Welcome to the Daily. Today, our five handpicked stories start with an extraordinarily beautiful portrait of the grace of El Paso. We also pull back the curtain on the U.S.-China economic battle, look at how President Donald Trump’s approach to foreign policy is changing the Middle East, examine why independent bookstores endure, and tell the story of one family’s amazing dedication to save a rare horse breed.
But first a look at why the world should be watching Hong Kong.
These days, it would seem, authoritarianism is on the march. From Russia to the Philippines to Saudi Arabia, strongmen seem to be calling the shots. Elsewhere, strains of populism have some worried that democratic norms are under threat or already in tatters.

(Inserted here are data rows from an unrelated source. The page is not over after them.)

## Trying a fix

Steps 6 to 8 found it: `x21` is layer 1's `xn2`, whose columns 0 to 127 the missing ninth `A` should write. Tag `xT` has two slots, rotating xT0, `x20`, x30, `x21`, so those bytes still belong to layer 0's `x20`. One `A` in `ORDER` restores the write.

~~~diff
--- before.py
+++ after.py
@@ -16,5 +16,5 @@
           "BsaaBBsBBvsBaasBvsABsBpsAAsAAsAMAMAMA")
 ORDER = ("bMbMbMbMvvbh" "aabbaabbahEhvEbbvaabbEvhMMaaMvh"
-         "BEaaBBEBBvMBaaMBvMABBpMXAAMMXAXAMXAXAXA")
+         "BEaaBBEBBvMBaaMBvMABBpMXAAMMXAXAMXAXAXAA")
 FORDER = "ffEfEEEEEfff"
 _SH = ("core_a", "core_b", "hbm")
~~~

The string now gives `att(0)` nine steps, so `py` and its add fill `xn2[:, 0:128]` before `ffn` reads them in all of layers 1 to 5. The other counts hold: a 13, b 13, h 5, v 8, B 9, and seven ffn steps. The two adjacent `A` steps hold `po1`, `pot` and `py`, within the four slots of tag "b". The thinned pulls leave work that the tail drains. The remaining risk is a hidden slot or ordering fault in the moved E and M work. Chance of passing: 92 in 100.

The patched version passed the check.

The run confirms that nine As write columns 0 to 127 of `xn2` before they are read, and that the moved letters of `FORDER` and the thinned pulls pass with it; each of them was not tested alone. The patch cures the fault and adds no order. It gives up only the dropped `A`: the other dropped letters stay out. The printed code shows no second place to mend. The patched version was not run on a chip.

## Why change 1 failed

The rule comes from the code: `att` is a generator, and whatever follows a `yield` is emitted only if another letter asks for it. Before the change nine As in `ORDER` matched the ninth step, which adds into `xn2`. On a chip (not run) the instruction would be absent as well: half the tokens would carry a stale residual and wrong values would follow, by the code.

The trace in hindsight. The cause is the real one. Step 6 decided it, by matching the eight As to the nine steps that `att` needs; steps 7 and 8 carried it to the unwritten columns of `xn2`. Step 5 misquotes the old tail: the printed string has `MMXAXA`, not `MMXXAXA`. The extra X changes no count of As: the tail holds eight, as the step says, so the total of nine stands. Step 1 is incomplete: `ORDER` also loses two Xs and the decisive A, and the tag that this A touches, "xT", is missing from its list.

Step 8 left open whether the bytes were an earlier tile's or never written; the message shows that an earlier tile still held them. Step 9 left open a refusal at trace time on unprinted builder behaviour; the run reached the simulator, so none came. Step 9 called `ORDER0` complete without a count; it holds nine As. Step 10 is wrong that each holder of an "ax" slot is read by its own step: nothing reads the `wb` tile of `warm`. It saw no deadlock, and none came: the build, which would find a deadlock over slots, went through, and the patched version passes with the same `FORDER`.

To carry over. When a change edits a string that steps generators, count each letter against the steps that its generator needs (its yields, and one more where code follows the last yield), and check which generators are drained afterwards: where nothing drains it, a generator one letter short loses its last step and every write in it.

But in Hong Kong, protesters have put the strongest of strongmen – Chinese President Xi Jinping – in a bind. The demonstrators are increasingly worried that the Hong Kong they love is vanishing. The rights and liberties that have made the city a unique and flourishing hub of culture and global trade seem to be hanging in the balance. So The Wall Street Journal notes that protesters are becoming more desperate and radical in their determination to fight for their way of life.
It is a reminder that freedoms, once spread, are hard to take away. To be sure, mainland China holds the upper hand. But Hong Kong – and Taiwan – show that freedom and justice put down tenacious roots. For decades after World War II, the world took flawed but unprecedented steps to spread and protect freedoms across the globe. Hong Kong shows that such seeds can be transformative.